N&O rightfully skewers Senate GOP leader

One of the chief distinguishing characteristics of the curent legislative leadership is the hyper-cynical, “ends-justify-the-means” brand of politics it practices. Whether it’s Speaker Thom Tillis’ public admission of his “divide and conquer” strategy or last month’s “midnight madness” session, the current legislative leadership will do and say pretty much whatever it takes to get its way.

Rep. Ray Rapp of Buncombe County reported at a forum in Asheville last night that he had counted 35 instances this past year in which the House Republican leadership had “called the question” (i.e. shut off debate) on the House floor. This is compared, he said, to seven times that Democrats in the House had taken such a step in the previous four years.

Given this backdrop, it’s no surprise that conservative leaders (and the assistants acting in their names) would feel free to turn their Twitter accounts into fonts of false propaganda. Who would bother to call them on it – right?

Fortunately, while most of the misleading tweets do go unchallenged, Raleigh’s News & Observer provided an important public service this morning by challenging one particularly noxious and dishonest tweet from the office of State Senate president Pro Tem, Phil Berger on the subject of the Racial Justice Act.

Click here to read this excellent editorial.


  1. david esmay

    February 9, 2012 at 4:13 pm

    Tillis and Berger are not going to let ethics and principles get in the way of their agenda.

  2. frances

    February 10, 2012 at 3:01 pm

    Now why in this world would a leader in North Carolina want someone put to death for rape, murder etc. Further still, why would a leader in NC object to somone being released from prison who had brutally raped a young woman, killed her child and commited other horrible crimes. I know his IQ was low he must not have understood when he was repeatedly raping her. I think it must make the victims less dead and the families have to live with less hurt and pain if their IQ was low. I am sure there is something Berger is not seeing.

  3. J.M. Wing

    February 11, 2012 at 1:17 pm

    It is a sign of the shameful, almost pathological, mindset of the right that, as the message above states about our legislature, “…[they] will pretty much do and say pretty much whatever it takes to get its way,” which obviously includes “…[turning] their Twitter accounts into fonts of false propaganda.” And it is disheartening that there are those who adapt the same lies, the same utterly fallacious and sick logic, in support, as can be seen here.
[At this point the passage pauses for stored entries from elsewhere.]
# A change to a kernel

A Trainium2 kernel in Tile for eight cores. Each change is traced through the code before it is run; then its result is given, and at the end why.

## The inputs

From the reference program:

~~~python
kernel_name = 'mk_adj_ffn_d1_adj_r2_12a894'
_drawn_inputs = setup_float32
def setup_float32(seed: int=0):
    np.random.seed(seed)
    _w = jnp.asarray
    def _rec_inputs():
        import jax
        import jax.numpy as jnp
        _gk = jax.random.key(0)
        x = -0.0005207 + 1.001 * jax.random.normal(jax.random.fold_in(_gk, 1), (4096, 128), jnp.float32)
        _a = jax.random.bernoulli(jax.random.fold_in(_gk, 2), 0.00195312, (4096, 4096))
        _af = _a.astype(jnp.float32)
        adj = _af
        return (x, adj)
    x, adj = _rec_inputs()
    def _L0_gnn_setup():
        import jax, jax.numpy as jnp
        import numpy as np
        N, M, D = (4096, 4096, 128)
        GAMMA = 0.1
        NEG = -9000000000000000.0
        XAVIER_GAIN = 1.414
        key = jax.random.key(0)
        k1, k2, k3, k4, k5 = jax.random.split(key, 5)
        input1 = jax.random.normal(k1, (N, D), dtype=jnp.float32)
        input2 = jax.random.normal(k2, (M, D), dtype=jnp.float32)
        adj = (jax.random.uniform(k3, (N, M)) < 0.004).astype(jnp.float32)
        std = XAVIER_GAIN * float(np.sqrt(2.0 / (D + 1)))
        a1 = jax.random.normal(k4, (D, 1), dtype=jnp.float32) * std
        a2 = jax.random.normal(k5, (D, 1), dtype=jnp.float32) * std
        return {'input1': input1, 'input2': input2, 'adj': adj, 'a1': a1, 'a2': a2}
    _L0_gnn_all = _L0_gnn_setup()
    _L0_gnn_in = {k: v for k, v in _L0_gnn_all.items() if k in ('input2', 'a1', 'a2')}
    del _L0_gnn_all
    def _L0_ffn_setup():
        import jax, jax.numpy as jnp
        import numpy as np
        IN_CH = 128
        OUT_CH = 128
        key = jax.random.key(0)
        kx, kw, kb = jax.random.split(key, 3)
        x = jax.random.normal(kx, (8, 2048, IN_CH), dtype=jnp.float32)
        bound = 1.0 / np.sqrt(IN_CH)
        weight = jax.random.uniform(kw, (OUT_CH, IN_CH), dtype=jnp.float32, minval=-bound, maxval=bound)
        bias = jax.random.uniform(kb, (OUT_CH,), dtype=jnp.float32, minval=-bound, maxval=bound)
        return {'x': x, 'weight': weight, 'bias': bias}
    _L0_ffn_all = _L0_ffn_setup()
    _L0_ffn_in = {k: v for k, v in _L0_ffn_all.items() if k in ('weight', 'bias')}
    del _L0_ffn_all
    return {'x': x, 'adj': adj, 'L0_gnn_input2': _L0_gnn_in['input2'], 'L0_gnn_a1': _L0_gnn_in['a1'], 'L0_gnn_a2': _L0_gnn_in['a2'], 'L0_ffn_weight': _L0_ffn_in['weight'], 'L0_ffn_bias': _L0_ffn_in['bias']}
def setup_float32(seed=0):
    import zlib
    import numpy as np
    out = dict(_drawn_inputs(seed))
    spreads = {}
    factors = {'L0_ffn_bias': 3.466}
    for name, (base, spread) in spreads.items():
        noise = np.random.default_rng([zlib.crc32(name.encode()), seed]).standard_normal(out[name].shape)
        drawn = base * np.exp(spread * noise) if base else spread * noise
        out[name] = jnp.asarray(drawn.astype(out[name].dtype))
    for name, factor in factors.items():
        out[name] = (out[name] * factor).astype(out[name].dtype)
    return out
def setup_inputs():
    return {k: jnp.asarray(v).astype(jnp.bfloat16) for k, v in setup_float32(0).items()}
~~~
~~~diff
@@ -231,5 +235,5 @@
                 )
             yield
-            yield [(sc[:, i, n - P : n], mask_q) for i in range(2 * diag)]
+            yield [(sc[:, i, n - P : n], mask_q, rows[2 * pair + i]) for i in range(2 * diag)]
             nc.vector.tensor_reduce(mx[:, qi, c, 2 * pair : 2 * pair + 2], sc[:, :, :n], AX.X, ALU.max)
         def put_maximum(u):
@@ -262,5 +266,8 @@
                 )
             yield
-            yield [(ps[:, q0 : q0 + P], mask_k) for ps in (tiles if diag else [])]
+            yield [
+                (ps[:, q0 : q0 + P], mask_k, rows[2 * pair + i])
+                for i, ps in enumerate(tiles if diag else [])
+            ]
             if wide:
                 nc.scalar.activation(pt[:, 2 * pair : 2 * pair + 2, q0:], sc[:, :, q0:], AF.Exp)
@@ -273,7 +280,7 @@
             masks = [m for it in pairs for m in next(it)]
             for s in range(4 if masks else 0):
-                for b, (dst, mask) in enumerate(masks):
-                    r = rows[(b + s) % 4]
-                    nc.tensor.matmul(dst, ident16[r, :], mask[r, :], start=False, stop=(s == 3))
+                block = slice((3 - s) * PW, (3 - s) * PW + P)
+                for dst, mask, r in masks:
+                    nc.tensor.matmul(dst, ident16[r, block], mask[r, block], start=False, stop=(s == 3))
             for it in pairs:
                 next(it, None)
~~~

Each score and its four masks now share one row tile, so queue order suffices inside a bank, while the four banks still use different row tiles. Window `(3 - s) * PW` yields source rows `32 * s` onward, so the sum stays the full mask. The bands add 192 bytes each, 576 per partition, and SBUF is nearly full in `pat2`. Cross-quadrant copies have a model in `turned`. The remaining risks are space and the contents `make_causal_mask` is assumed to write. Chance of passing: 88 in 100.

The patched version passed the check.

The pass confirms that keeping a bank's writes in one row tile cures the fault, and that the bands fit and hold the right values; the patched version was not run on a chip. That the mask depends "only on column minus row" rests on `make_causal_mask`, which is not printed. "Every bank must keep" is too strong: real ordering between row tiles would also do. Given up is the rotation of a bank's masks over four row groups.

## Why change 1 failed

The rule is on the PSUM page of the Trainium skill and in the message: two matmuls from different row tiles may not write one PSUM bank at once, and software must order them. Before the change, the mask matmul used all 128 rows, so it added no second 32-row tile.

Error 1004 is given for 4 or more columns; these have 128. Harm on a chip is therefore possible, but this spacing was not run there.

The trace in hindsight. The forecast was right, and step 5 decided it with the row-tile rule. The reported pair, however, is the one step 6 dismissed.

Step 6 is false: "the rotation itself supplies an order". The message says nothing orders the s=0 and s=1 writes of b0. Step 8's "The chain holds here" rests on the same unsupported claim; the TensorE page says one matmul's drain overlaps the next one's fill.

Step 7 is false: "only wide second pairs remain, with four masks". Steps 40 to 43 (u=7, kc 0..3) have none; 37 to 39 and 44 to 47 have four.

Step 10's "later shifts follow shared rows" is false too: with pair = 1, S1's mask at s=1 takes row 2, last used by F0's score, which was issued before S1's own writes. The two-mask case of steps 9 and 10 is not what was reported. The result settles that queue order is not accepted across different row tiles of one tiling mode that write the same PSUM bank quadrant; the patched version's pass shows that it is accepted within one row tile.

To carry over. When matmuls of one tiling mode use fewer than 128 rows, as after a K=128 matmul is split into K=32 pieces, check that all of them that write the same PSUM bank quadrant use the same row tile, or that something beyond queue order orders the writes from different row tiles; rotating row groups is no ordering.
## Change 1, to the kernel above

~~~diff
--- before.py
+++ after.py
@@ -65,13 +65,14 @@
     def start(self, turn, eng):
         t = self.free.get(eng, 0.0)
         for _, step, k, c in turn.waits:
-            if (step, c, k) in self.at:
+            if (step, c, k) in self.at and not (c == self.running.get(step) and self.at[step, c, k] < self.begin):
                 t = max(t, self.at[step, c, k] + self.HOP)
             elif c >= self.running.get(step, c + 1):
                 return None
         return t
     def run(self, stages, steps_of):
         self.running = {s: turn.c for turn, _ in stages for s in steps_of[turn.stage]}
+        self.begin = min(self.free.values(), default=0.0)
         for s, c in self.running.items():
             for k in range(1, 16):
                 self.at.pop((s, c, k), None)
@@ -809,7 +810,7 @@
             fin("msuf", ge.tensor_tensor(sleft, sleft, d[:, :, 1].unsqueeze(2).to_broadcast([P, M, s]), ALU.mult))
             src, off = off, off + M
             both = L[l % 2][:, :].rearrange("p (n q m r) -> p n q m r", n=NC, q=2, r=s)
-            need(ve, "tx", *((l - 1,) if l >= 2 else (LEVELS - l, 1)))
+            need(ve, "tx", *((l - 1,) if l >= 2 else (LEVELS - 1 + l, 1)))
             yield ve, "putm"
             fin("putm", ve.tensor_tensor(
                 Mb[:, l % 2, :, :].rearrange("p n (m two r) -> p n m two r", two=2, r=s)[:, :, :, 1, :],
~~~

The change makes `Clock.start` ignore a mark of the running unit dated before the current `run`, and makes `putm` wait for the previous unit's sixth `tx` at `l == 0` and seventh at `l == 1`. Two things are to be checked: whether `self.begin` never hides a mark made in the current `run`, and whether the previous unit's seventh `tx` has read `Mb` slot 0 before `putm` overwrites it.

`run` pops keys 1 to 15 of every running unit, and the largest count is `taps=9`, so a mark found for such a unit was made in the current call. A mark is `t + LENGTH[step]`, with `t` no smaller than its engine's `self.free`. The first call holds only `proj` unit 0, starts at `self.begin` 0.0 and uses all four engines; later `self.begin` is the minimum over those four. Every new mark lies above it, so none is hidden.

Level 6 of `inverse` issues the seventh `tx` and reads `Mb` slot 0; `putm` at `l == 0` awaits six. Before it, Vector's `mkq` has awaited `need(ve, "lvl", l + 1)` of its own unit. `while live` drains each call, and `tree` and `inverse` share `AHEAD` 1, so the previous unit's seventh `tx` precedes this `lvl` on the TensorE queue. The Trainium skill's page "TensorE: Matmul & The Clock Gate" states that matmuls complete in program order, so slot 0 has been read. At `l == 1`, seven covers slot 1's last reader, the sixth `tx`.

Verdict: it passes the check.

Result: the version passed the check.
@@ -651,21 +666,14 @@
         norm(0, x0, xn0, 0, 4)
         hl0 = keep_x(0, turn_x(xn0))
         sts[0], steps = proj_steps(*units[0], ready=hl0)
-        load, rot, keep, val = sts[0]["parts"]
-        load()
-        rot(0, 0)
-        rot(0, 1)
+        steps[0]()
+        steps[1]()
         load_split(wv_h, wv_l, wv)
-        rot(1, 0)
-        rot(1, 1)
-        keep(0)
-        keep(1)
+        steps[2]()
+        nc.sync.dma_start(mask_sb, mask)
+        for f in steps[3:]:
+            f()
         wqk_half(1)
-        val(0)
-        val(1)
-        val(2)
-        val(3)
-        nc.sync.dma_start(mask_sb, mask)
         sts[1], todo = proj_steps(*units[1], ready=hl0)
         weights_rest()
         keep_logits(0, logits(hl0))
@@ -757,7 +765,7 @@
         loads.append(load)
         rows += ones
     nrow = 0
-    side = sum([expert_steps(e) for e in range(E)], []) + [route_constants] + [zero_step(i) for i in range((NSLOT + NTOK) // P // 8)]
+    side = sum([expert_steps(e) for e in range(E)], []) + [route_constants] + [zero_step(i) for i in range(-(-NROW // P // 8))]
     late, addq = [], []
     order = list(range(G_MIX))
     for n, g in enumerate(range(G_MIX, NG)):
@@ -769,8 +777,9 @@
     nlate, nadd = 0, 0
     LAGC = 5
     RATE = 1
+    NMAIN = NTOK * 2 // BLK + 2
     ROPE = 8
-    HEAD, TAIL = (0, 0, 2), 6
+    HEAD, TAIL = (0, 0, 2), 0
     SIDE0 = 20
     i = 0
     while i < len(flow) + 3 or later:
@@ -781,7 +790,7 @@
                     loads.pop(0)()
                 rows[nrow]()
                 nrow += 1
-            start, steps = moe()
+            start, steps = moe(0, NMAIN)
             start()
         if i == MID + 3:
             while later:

    If one READS the editorial, or, even a Wikipedia definition of the Racial Justice Act, then s/he would realize that a person sentenced to death must first make and win a case that they were convicted and sentenced to death based on race. IF they make that case, which our state prosecutors can fight, THEN they are “rewarded” with a life sentence that offers NO POSSIBILITY of parole. There is significant case law that ensures any convict that has his/her death sentence converted to life without parole will remain in prison until they die.

    The inmate mentioned in the N&O editorial was not judged to have a low IQ (like some who post comments on web sites); he was diagnosed by a medical professional to be mentally retarded. Mental retardation is a condition that has symptoms, and is therefore diagnosed by medical professionals. It is not a syndrome, like Attention Deficit Disorder.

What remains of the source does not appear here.